1042

Case No. 13,284.

STANBACK v. WATERS.

[4 Cranch, C. C. 2.]1

Circuit Court, District of Columbia.

April Term, 1830.

SLAVERY—ACTION FOR ENTICING SLAVE—PLEADING—SCIENTER.

1. In an action on the case for receiving the plaintiff's slave in Virginia and bringing him into the District of Columbia, it is not necessary to prove that the defendant knew the slave to be the slave of the plaintiff, although the scienter be averred in the declaration.

2. Difference between the enticing of a servant and the abduction of a slave.

3. In an action for enticing the plaintiff's slave from the service of the plaintiff, knowing him to be the plaintiff's slave, the scienter must be proved.

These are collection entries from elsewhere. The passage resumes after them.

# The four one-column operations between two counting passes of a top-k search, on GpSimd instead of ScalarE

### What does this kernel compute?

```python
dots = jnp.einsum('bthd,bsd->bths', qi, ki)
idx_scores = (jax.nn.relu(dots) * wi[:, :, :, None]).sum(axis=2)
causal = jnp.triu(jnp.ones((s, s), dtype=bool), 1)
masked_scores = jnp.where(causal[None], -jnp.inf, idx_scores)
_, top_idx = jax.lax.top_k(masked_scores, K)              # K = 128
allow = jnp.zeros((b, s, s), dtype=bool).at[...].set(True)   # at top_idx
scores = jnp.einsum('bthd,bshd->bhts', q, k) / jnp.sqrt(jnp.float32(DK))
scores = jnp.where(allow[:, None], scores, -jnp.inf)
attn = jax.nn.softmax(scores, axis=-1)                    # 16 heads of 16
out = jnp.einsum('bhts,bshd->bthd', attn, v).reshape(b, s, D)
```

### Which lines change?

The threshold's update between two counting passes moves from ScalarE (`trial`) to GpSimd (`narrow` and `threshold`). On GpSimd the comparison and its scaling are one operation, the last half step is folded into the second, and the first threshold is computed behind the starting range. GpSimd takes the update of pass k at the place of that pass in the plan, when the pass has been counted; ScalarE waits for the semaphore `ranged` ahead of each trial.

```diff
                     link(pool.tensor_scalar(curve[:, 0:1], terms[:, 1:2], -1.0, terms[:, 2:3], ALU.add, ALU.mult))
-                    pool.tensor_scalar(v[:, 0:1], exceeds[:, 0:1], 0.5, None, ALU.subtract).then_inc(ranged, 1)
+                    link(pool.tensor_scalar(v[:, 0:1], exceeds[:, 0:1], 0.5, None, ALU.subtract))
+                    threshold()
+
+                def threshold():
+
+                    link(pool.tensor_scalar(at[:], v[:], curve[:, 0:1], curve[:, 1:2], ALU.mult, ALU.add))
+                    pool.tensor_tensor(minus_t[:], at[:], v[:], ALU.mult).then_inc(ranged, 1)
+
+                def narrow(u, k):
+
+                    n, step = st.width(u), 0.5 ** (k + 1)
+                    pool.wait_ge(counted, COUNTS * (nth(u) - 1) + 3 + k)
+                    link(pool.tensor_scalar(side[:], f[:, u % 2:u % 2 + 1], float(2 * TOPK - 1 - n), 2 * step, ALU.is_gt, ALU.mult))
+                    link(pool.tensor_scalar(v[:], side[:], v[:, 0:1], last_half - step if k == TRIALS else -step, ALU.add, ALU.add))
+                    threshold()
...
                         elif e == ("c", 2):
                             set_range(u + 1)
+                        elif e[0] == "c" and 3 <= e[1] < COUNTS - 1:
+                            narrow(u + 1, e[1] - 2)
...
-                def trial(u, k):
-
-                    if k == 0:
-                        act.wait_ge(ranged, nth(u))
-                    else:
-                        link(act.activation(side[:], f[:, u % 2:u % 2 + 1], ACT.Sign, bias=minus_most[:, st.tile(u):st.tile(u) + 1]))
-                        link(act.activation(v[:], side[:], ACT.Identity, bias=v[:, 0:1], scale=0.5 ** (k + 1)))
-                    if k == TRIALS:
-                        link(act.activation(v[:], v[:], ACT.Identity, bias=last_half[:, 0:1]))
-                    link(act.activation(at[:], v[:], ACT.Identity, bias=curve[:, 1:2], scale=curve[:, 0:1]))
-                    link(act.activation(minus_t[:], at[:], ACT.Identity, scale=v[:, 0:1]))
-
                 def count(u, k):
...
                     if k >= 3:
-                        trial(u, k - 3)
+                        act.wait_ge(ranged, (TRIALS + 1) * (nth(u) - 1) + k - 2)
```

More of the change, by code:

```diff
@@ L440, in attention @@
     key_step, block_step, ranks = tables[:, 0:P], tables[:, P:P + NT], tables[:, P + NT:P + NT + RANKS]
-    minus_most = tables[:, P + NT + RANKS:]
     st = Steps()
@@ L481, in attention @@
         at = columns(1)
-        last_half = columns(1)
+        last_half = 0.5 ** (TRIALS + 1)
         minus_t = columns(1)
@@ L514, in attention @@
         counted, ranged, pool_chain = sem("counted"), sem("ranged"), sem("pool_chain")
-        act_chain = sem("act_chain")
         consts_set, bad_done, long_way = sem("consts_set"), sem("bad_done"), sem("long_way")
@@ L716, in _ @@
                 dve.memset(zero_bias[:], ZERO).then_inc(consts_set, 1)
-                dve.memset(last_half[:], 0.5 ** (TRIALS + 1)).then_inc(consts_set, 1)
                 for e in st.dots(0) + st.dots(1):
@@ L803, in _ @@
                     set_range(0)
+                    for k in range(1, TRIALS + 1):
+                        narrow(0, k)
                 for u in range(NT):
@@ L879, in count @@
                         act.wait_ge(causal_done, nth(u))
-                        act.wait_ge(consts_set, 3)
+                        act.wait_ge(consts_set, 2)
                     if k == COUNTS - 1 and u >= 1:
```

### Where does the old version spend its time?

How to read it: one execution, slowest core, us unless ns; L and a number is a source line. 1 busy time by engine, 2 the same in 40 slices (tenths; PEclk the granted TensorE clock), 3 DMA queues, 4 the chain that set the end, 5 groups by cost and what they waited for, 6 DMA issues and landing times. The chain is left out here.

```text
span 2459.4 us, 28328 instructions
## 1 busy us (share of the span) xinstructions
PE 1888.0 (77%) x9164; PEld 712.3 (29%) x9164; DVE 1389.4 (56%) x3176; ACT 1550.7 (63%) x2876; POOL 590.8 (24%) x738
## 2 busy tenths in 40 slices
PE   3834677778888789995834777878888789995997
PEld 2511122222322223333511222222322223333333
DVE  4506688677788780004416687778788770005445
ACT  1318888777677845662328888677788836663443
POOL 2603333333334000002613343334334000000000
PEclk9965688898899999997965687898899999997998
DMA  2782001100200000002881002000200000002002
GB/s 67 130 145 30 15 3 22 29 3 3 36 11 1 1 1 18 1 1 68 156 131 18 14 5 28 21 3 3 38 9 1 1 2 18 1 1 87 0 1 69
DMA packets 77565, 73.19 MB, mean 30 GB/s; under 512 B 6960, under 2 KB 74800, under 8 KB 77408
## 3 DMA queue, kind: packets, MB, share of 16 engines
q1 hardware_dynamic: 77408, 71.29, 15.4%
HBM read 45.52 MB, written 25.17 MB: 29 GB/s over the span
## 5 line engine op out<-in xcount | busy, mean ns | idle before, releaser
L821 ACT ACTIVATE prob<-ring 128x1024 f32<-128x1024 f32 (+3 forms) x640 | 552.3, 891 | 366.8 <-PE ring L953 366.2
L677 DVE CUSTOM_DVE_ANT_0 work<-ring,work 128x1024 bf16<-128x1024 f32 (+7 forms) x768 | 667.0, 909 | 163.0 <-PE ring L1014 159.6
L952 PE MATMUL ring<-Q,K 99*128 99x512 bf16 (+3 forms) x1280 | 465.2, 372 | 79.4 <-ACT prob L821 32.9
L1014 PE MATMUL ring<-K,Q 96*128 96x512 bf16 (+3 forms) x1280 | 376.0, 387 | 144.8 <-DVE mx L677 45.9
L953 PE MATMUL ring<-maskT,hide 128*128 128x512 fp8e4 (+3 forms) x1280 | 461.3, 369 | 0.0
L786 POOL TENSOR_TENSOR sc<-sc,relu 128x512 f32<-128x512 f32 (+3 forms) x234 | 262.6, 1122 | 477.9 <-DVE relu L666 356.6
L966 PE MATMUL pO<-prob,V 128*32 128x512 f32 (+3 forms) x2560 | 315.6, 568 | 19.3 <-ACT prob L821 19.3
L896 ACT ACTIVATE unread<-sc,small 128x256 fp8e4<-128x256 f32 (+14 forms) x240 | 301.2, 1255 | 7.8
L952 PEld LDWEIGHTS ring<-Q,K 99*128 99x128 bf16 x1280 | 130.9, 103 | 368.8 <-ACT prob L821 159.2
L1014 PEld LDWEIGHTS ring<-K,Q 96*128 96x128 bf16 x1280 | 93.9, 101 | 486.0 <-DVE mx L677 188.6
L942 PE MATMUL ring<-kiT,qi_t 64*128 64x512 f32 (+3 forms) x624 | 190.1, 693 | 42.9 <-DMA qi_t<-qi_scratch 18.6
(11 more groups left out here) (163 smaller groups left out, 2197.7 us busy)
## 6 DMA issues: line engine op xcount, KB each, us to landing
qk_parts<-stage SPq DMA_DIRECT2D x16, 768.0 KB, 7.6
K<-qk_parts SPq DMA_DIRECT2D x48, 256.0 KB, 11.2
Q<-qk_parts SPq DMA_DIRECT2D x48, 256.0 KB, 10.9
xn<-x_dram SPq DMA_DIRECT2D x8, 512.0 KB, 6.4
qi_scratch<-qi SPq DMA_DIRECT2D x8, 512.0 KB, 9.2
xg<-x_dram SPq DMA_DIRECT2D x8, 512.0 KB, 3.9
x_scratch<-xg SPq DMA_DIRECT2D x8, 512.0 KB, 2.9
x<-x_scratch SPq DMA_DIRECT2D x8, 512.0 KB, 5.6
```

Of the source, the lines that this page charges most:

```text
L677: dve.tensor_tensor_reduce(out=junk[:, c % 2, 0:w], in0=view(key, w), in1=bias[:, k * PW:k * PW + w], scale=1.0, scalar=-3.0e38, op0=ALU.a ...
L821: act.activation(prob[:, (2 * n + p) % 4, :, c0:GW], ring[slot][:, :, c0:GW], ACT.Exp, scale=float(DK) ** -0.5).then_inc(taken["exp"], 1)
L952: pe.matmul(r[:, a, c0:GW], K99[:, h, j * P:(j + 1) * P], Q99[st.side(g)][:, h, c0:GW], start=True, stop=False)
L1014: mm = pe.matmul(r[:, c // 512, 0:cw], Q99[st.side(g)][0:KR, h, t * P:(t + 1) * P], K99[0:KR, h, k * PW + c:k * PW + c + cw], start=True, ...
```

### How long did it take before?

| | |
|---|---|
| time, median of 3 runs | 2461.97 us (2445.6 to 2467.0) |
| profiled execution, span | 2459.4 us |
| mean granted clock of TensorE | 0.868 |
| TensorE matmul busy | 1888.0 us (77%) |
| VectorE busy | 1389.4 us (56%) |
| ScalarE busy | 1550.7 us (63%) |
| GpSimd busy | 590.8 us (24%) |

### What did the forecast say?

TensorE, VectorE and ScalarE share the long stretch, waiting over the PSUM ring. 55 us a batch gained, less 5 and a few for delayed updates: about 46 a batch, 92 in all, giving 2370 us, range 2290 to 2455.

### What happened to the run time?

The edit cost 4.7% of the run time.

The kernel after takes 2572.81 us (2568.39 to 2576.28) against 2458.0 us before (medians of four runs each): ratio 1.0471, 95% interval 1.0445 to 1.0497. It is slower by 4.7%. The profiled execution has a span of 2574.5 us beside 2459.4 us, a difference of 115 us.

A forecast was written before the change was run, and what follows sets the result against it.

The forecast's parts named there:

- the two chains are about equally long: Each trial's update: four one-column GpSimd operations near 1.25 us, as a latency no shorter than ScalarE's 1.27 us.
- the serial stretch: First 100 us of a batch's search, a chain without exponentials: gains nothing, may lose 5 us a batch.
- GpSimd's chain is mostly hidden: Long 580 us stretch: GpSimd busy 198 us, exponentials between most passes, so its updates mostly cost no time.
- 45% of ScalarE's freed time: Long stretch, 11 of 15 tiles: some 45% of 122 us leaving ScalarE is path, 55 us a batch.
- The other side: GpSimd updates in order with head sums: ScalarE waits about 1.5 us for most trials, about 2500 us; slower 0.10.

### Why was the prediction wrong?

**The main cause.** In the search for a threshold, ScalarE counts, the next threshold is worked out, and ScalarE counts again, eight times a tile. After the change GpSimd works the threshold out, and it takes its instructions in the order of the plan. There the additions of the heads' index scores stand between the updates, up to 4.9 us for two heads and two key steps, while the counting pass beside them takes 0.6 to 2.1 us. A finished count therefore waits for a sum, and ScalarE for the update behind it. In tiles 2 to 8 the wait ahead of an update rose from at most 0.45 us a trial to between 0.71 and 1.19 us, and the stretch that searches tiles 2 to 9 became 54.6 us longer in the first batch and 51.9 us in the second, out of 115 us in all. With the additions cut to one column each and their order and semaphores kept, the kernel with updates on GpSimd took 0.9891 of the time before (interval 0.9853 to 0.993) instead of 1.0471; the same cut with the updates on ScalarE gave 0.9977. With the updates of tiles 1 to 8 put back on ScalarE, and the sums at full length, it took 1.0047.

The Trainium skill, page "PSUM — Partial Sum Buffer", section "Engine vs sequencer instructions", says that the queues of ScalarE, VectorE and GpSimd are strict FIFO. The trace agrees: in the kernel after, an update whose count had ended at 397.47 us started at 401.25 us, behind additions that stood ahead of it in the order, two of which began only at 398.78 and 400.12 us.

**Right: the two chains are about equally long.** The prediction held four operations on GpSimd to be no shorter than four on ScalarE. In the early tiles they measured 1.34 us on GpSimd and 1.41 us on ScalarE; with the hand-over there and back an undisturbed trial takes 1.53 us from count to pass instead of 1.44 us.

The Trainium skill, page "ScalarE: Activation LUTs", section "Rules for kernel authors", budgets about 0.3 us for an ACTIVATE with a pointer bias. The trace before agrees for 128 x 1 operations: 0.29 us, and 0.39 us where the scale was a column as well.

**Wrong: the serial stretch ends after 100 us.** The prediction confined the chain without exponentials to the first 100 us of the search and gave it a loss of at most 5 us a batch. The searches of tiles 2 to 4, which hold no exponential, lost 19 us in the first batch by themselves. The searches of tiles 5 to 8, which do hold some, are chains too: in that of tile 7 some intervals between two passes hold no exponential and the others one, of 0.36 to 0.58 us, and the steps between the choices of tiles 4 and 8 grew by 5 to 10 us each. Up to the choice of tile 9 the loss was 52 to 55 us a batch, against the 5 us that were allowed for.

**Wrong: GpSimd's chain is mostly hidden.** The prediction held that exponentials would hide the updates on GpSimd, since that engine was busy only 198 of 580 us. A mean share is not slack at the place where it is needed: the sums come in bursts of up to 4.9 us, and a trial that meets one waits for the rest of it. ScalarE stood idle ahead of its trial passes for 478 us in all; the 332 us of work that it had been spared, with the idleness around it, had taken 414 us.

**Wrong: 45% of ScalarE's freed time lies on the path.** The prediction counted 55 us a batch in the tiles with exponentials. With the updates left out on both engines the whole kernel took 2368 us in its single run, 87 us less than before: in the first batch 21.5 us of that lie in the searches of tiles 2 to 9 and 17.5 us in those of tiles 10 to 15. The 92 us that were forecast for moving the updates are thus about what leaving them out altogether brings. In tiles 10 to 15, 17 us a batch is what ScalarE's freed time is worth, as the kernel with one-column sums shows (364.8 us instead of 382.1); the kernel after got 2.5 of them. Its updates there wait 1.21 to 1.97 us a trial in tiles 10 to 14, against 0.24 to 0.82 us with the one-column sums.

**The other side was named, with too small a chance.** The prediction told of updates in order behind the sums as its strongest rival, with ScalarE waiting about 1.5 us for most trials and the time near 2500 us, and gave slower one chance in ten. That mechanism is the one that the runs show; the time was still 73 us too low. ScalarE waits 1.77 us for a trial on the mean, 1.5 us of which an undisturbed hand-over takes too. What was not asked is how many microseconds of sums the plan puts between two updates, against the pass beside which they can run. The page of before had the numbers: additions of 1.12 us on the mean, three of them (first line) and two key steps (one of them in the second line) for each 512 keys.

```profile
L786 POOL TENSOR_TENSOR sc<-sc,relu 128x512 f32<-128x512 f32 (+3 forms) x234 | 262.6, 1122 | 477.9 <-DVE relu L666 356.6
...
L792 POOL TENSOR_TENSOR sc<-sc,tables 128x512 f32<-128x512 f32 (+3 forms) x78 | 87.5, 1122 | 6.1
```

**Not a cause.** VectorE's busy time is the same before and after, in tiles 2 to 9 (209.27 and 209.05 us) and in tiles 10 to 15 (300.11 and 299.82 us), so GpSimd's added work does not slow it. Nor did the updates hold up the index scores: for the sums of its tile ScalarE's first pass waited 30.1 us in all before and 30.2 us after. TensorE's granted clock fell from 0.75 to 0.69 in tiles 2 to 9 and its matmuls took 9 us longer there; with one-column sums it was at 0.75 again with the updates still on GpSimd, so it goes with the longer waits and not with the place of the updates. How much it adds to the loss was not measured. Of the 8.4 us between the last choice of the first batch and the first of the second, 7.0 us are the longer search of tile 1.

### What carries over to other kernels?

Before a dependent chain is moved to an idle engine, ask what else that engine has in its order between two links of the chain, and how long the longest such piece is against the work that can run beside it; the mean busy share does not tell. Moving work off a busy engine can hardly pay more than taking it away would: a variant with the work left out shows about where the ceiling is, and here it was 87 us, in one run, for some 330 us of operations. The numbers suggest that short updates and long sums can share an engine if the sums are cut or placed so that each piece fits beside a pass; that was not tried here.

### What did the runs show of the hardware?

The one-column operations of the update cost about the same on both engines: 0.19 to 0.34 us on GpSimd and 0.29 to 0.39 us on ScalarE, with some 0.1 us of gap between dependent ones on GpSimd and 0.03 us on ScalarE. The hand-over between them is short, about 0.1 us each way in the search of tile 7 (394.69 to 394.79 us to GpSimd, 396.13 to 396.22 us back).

Action on the case [by George Stanbaek against Joseph Waters] for enticing away and receiving the plaintiff's slave, named Williamson, in Virginia, and bringing him into the District of Columbia. The 1st count was for enticing Williamson from the service of the plaintiff, knowing him to be the plaintiff's slave. The 2d count was for receiving the slave and bringing him into the District of Columbia, knowing him to be the plaintiff's slave.

Mr. Taylor, for defendant, prayed the court to instruct the jury that the plaintiff was not entitled to recover unless he should satisfy thorn by evidence that the defendant, at that time, &c., knew that Williamson was the slave of the plaintiff; which instruction the court gave (nem. con.).

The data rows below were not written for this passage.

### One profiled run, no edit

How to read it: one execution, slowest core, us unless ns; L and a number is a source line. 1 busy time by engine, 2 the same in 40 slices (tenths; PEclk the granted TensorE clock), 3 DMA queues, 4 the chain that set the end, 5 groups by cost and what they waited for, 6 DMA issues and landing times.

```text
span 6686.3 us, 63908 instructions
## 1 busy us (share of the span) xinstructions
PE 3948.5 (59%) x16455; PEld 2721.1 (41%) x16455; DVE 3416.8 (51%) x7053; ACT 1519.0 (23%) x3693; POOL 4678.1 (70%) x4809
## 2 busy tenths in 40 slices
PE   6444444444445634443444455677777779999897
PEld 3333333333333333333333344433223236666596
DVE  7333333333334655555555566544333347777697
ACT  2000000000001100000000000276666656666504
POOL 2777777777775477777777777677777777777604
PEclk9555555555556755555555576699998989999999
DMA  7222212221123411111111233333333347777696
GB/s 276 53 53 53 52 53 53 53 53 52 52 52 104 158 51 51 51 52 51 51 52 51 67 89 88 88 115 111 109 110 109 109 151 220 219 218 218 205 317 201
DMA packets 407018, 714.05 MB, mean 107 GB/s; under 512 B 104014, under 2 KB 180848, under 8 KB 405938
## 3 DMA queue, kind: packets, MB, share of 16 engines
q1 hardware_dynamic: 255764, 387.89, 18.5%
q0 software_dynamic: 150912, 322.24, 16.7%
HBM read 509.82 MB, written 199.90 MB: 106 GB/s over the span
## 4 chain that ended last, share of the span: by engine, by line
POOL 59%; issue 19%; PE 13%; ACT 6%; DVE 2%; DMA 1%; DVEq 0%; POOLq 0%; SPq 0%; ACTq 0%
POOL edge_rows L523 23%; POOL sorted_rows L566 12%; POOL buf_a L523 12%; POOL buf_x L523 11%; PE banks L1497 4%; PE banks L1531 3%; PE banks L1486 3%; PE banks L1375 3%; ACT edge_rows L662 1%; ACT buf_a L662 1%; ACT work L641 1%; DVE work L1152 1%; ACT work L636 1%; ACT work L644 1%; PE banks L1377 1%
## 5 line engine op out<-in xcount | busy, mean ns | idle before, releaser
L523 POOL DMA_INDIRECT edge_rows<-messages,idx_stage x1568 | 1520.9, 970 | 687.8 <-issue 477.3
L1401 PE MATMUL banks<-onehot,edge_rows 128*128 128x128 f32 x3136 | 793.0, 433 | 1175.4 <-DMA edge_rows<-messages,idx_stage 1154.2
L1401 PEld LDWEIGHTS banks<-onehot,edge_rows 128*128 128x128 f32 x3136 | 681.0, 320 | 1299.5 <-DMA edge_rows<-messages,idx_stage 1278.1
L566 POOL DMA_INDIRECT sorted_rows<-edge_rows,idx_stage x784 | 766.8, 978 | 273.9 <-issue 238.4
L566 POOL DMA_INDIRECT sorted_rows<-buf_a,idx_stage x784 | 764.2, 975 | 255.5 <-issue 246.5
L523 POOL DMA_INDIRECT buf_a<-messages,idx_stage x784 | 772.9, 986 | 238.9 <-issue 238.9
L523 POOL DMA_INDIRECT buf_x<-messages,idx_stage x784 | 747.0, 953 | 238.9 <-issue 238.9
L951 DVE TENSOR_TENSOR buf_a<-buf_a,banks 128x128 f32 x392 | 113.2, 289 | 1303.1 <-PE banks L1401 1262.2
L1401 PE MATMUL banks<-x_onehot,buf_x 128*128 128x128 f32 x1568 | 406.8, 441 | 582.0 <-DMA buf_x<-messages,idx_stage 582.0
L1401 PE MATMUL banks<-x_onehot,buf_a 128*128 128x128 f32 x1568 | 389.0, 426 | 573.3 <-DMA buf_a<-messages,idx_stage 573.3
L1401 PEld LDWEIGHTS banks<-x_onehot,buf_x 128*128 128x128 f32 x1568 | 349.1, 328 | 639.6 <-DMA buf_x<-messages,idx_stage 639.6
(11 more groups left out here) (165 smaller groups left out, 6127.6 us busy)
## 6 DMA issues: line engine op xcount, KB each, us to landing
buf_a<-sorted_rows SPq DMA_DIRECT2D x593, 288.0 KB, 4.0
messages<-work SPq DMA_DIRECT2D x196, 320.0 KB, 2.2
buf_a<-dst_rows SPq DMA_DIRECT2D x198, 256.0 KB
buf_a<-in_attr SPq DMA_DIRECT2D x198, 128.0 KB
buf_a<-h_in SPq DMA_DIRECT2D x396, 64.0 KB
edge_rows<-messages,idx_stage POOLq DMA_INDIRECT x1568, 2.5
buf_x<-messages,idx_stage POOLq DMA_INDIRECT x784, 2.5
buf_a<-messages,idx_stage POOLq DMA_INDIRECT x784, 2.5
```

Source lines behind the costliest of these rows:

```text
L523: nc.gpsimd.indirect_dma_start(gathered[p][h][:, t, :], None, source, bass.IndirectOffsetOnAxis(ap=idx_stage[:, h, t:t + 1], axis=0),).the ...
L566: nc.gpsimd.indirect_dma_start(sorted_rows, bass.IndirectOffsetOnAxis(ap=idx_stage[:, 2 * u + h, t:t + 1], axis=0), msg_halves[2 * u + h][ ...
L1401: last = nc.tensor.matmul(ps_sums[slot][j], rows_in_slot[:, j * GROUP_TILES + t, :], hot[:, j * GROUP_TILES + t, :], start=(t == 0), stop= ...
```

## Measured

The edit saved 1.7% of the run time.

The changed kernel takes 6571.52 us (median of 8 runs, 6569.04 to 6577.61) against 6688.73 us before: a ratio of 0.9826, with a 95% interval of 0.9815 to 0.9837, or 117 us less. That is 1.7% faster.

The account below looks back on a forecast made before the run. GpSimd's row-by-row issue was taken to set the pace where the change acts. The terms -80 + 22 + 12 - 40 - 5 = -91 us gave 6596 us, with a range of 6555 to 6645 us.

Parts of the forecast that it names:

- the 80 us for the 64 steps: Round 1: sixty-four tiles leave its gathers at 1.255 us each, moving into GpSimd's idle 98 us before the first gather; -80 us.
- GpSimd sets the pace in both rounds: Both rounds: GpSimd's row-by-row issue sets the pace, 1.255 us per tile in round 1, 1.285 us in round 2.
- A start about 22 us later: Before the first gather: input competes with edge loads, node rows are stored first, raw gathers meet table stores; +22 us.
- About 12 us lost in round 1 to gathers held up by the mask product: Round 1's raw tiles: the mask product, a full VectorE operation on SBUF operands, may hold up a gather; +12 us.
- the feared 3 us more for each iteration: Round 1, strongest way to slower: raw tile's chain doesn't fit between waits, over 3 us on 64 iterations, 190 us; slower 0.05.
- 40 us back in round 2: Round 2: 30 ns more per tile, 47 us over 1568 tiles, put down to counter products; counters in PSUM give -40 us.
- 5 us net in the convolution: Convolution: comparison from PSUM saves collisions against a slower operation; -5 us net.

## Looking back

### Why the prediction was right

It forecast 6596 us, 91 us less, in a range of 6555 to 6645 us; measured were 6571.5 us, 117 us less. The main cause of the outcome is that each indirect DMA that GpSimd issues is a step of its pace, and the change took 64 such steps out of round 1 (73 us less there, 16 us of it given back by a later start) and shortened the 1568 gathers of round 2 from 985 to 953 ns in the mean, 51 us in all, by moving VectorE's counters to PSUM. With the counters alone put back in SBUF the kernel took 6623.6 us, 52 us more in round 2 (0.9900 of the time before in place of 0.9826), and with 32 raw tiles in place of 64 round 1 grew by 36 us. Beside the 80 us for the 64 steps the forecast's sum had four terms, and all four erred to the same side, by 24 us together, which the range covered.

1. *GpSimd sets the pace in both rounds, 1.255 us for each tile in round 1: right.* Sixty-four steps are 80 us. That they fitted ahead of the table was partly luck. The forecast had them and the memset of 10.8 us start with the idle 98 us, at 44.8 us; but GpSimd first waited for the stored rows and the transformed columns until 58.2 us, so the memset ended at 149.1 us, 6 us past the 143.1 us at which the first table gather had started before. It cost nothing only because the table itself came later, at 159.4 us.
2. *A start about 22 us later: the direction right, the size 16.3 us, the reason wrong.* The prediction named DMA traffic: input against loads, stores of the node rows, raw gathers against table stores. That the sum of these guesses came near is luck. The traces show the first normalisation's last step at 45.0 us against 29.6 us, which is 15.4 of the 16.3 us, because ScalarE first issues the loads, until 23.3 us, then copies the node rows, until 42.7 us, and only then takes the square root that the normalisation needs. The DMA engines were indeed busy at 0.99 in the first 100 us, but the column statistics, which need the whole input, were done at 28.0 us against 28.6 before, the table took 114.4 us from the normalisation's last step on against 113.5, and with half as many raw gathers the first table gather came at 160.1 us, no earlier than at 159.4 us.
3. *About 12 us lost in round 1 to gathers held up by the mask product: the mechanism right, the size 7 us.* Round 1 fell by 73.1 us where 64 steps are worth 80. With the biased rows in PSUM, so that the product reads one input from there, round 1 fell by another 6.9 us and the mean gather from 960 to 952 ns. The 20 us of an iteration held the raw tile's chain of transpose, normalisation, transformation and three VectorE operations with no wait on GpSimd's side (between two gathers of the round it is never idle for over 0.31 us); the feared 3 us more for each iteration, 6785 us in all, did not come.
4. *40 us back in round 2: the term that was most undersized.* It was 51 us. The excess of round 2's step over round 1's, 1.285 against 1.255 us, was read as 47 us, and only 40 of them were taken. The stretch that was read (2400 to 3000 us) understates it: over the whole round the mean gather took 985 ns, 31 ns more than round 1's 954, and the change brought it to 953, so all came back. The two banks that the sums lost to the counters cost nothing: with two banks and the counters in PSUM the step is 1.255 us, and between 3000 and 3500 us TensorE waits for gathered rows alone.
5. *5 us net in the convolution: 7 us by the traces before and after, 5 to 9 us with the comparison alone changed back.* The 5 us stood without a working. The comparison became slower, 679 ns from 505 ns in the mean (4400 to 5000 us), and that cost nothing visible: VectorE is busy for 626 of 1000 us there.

But upon reflection. THE COURT (THRUSTON. Circuit Judge, contra) was of opinion, that the scienter in the 2d count was immaterial, and there fore need not be proved; because the receiving the slave and bringing him away, is a sufficient cause of action. The forms of declarations for enticing a servant from the service of his master, always aver the scienter; because the cause of action is the plaintiff's loss of service; a particular and personal cause of action, not grounded upon a violation of the right of property but of the right of service. The defendant's knowledge that the plaintiff had that right of service is, there fore, in such a case material; but if a defendant violates my right of general and, absolute property in a chattel, it is not a necessary ingredient of the cause of action, that he should know that it was my property.

Mr. Neale and Mr. Mason, for plaintiff.

Mr. Taylor, for defendant, cited Com. v. Turner, 5 Rand. (Va.) 678.